Comment: Calling time on wage cartels

Although long past its heyday, collective bargaining remains a potent symbol for trade unions of a fading socialist ethic and an expression of their fundamental rights. It is encapsulated in the ILO Declaration on Fundamental Principles and Rights at Work and in Article 28 of the EU Charter of Fundamental Rights it states thatWorkers and employers, or their respective organisations, have, in accordance with Community law and national laws and practices, the right to negotiate and conclude collective agreements at the appropriate levels..”

Yet what is collective bargaining and why does it really exist? Why do employers freely enter into such a process when it would appear to only strengthen the hand of a power base that undermines their own workplace authority? For some employers it is one way to “keep the peace” amongst otherwise alienated employees that could, if they wished, hold the company to ransom. Of course, withdrawing labour is one thing that can hardly be challenged in a democratic society, but using the threat of a strike should be – like any threat to do damage, an unlawful act. Yet curiously classifying an act as one concerned with ‘labour relations” sets it sometimes outside the law.

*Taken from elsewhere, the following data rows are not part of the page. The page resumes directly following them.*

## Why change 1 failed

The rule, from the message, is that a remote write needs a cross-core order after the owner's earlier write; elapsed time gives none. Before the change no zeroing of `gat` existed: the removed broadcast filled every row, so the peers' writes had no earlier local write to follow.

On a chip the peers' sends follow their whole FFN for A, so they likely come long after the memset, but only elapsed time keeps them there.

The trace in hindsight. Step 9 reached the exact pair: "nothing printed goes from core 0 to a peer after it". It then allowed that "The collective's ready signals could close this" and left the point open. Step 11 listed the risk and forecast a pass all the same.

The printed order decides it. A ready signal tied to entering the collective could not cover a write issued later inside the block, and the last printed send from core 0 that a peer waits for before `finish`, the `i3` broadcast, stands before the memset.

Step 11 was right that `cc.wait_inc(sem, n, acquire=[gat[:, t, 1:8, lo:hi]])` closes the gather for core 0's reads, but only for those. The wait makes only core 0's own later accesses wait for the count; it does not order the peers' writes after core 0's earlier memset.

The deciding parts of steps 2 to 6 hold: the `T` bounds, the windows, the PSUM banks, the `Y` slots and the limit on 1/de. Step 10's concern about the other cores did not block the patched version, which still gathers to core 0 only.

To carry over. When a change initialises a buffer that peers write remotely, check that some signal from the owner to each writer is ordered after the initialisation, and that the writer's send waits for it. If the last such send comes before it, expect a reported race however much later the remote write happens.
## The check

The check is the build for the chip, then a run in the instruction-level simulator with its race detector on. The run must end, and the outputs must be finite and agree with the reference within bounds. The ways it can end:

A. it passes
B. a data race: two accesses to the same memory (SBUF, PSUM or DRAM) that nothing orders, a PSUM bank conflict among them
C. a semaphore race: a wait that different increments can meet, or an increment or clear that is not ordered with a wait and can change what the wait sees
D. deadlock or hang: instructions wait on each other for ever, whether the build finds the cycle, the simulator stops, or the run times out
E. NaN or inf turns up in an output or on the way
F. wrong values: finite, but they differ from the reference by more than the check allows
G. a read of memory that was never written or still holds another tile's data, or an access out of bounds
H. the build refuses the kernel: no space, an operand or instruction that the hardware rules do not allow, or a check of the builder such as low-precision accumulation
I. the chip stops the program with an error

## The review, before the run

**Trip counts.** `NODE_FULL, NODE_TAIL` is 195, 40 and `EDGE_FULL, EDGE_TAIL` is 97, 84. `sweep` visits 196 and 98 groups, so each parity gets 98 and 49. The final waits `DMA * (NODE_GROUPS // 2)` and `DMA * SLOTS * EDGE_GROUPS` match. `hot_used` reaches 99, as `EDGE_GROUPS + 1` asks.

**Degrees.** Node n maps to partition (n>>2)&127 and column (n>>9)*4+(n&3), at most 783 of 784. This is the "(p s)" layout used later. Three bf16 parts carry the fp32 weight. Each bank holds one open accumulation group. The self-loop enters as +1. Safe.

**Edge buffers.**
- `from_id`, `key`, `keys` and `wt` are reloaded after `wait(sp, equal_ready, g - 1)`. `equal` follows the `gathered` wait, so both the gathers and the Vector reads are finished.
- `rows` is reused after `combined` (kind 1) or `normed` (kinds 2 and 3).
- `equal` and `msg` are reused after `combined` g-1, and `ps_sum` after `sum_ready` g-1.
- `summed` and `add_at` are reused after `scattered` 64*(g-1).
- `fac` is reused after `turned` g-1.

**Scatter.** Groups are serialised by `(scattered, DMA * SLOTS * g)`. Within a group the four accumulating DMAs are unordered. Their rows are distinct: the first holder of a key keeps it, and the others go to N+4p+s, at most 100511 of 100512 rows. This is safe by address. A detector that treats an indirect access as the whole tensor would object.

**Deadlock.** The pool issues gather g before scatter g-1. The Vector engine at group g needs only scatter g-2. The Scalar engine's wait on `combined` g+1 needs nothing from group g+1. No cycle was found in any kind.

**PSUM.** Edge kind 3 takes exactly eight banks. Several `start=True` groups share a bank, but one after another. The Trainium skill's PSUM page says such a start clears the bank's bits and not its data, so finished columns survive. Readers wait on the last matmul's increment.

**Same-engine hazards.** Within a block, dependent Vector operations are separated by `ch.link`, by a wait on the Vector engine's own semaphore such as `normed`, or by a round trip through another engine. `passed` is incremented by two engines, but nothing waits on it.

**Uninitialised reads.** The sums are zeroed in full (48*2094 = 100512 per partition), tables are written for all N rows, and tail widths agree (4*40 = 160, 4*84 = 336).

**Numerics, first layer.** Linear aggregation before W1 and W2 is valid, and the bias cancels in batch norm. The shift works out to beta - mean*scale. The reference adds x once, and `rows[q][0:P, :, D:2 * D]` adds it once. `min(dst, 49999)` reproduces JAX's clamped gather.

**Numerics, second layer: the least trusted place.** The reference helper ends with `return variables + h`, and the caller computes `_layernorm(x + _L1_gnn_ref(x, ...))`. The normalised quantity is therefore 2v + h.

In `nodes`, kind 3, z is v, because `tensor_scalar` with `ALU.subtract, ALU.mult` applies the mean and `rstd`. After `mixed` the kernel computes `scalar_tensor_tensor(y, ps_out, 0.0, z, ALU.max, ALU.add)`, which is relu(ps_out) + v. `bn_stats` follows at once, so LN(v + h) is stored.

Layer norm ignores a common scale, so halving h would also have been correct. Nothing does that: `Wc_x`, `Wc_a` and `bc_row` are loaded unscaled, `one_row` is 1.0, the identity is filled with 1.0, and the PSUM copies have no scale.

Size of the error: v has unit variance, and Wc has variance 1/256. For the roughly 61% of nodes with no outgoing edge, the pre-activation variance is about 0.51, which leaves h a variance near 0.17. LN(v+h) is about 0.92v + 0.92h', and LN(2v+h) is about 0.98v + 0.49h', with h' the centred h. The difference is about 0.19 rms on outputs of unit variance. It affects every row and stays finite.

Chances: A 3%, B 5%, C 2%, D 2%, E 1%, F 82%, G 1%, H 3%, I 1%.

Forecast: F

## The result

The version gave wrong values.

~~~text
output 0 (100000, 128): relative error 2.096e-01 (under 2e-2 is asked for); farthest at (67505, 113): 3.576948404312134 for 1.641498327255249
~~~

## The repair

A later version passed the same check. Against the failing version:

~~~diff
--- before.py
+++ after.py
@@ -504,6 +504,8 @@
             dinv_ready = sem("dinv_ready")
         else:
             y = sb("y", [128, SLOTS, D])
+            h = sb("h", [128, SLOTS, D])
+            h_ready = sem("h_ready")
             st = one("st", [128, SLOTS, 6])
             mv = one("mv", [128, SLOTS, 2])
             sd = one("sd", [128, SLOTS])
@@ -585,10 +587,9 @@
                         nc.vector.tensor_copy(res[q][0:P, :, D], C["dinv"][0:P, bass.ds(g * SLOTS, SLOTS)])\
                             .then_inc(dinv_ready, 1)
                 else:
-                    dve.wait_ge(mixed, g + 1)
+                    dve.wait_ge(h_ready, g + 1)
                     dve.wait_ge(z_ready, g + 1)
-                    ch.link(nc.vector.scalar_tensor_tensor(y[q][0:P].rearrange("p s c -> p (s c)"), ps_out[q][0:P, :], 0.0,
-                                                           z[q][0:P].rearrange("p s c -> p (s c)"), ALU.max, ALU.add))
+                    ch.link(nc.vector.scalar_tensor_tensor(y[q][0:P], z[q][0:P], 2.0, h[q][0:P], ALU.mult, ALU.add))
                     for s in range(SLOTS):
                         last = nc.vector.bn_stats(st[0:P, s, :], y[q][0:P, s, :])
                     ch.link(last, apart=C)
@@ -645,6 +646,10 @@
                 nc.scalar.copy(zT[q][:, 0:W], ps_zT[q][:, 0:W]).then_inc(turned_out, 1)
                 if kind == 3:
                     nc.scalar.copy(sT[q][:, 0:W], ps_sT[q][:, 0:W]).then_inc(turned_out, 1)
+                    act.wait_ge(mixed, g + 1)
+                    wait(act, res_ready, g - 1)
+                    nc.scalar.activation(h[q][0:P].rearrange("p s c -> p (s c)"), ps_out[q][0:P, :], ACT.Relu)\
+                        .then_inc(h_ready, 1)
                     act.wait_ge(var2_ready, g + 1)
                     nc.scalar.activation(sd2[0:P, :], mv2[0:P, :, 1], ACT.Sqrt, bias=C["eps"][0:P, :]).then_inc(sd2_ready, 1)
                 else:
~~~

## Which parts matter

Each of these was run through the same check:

This is curiously the case with collective bargaining itself. If two rival firms conspire to fix the price of their goods they would fall foul of anti-trust/competition laws and could face severe penalties. But if two rivals conspire to fix the price of their labour inputs (which often make up over 50% of their operating costs) then it is perfectly legal. In fact governments in France, the Netherlands and South Africa even reinforce the wage cartel by making sectoral collective agreements apply to companies in the sector that are not party to it. In the USA the National Labour Relations Act 1935 even exempts unions from the anti-trust law so that they can fix the price of labour in this way. This exemption is, of course, not just to cover their role in collective bargaining, but also to further their aims of creating labour market monopolies – by excluding non-union labour.

Wage cartels are now so much part of the labour relations scene few people regard sectoral agreements as morally or economically questionable. Yet they come with a cost. Not only do they raise wages higher than they would otherwise be, but they inflict disadvantages onto smaller and poor performing enterprises. They also encourage particularly new employers to search for investments that will replace labour – thus destroying potential jobs. Because their essential objective is to drive out competitors by forcing up the price of labour they also create the unusual phenomenon (usually denied) of employers talking up the value of individual groups to the pleasure and astonishment of union negotiators across the table.